Merger Paying Off As Sales Rocket Upward At SpartanNash

SpartanNash sign

Grand Rapids, Mich.-based SpartanNash Co. reported consolidated net sales for the second quarter of $1.8 billion vs. $651.1 million last year, an increase of 178 percent, primarily due to $1.2 billion in sales generated as a result of the November 2013 merger of Spartan Stores and Nash Finch.

Reported operating earnings increased 115.3 percent to $32.6 million compared to $15.2 million for the prior-year quarter, primarily due to contributions from the merger. The company said the increase was partially offset by the impact of low inflation, increased integration, restructuring and asset impairment charges, additional LIFO expense and a pension settlement accounting charge.

“We have also made significant progress with our merger integration efforts and remain committed to providing excellent service and value to all of our retail, food distribution and military customers,” said SpartanNash President and CEO Dennis Eidson.

Net sales for the food distribution segment increased 182.4 percent to $767.9 million in the second quarter from $271.9 million for the second quarter last year. The increase in sales was due to $501.4 million in sales from Nash Finch, partially offset by the negative effect of the change in timing of the Easter holiday and a reduction to the Supplemental Nutrition Assistance Program (SNAP).

Net sales for the retail segment increased 42.4 percent to $539.8 million in the second quarter from $379.2 million for the second quarter last year, primarily due to $184.9 million in sales generated as a result of the merger and new and remodeled stores. Comparable store sales, excluding fuel, were flat to the prior year, which the company attributed to the later timing of Easter and SNAP benefits reduction. Retail sales reflect $17.1 million in fewer sales due to store closures as well.

Two supermarkets were sold to distribution customers and one underperforming supermarket was closed during the second quarter. Also during the quarter, three major remodels were completed and the company began construction on two new stores. SpartanNash ended the quarter with 166 corporate-owned stores and 30 fuel centers.

Net sales for the company’s military segment were $502.4 million.

Spartan Nash anticipates third quarter net sales will be at or slightly below third quarter results last year. For the fiscal year, the company is maintaining its previously issued guidance of consolidated net sales in the range of $7.90 billion to $8.04 billion.
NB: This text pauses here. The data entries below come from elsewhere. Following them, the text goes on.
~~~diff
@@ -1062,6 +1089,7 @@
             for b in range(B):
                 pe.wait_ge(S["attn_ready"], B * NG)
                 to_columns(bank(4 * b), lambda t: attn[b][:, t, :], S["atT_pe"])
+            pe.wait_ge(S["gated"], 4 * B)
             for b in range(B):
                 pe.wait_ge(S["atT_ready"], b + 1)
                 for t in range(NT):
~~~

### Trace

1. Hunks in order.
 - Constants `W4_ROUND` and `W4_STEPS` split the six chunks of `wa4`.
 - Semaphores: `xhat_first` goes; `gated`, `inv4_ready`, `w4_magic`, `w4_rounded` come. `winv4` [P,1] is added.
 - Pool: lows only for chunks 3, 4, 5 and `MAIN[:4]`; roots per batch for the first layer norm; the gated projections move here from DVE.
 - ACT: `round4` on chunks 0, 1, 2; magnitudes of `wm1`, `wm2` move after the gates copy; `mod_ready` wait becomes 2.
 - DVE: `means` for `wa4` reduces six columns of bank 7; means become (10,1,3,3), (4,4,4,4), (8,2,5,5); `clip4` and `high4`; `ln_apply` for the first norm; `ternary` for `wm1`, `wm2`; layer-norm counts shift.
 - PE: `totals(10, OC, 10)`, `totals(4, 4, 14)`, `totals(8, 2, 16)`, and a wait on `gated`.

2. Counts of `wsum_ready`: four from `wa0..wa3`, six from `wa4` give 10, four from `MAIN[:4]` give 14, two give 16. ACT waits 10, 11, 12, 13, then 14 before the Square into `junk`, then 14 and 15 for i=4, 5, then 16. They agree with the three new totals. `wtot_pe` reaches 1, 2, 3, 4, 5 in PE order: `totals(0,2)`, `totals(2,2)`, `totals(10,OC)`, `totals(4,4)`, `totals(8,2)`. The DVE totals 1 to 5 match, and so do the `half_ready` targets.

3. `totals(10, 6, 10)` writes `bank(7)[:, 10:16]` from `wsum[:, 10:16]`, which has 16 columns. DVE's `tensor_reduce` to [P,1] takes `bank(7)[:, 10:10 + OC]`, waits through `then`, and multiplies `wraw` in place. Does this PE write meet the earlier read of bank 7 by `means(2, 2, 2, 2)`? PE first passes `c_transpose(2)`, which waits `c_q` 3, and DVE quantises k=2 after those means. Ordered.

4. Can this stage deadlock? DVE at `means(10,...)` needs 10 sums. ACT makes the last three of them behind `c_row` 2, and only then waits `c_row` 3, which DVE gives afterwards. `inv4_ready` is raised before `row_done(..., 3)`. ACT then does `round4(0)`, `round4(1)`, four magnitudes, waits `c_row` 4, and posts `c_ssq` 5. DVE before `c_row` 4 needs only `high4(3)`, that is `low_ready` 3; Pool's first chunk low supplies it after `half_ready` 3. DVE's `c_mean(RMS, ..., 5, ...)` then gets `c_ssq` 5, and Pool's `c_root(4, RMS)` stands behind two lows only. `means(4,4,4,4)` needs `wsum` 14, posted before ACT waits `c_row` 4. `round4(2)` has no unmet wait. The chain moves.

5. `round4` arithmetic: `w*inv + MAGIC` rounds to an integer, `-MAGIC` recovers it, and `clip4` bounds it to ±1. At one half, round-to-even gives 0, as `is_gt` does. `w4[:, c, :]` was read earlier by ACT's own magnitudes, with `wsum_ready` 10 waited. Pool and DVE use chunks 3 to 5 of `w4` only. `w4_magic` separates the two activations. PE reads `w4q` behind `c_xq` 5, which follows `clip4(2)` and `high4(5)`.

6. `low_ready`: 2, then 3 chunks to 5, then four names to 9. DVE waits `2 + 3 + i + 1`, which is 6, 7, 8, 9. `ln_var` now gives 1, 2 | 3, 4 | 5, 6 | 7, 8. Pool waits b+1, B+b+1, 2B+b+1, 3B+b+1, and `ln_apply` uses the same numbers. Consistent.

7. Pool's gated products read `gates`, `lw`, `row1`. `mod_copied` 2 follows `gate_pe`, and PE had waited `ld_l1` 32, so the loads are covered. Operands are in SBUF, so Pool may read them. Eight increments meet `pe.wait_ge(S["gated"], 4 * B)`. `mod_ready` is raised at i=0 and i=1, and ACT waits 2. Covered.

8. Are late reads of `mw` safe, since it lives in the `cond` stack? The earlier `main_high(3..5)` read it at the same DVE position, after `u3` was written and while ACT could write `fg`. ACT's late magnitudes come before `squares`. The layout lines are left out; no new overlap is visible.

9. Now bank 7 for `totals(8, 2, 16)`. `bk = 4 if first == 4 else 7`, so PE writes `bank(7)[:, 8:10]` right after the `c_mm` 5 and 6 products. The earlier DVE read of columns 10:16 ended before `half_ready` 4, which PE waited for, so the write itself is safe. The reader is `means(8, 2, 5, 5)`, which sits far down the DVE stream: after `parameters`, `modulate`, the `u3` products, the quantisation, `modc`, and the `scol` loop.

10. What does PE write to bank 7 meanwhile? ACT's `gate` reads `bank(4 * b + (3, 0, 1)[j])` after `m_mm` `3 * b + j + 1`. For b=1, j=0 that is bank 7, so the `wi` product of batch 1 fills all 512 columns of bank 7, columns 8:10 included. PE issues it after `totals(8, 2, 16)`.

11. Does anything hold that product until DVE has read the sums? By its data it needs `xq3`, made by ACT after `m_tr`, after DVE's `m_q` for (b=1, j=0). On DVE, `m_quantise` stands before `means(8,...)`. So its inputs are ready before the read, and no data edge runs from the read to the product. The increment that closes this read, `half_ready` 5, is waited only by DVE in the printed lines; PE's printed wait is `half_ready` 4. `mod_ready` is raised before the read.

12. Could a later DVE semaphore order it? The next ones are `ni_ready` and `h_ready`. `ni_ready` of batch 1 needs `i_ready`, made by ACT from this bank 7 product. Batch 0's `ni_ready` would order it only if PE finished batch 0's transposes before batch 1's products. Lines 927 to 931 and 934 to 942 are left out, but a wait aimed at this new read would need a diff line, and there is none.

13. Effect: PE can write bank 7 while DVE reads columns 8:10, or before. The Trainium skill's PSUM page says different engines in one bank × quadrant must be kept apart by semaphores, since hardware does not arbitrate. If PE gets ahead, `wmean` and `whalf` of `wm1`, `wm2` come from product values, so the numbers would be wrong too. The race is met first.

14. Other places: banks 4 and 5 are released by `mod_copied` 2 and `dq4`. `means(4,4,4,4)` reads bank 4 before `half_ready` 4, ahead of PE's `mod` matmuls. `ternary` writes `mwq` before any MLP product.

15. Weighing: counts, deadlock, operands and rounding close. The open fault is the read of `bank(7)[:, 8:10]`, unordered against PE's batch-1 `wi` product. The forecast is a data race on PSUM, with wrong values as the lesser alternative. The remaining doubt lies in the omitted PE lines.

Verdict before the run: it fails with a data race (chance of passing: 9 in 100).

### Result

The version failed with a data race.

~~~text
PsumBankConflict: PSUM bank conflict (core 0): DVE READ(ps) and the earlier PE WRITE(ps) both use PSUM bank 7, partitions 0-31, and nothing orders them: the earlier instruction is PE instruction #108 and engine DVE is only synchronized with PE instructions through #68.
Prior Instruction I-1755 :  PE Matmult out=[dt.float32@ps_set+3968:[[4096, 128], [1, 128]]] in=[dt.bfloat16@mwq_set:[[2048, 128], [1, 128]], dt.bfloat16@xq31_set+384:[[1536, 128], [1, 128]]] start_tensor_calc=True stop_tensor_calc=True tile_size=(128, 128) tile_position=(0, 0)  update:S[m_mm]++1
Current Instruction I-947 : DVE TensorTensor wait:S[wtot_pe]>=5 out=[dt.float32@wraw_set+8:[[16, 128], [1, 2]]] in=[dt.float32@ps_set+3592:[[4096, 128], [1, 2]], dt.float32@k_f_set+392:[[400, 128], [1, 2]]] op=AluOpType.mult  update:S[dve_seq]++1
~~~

“As we look to the second half of the year, we remain optimistic that we are in a position to deliver our sales and earnings outlook for fiscal 2014, despite the lack of non-perishable inflation, negative impact of the reduction in SNAP benefits and competitive openings,” Eidson said. “We will continue to invest in the consumer experience by completing five major remodels and re-banners and opening one new store in West Lafayette, Ind.”

The company continues to expect capital expenditures for fiscal year 2014 to be in the range of $77.0 million to $82.0 million.

SpartanNash currently operates 166 supermarkets primarily under the banners of Family Fare Supermarkets, D&W Fresh Markets, Family Fresh, No Frills, Bag ‘n Save, Sun Mart and Econofoods.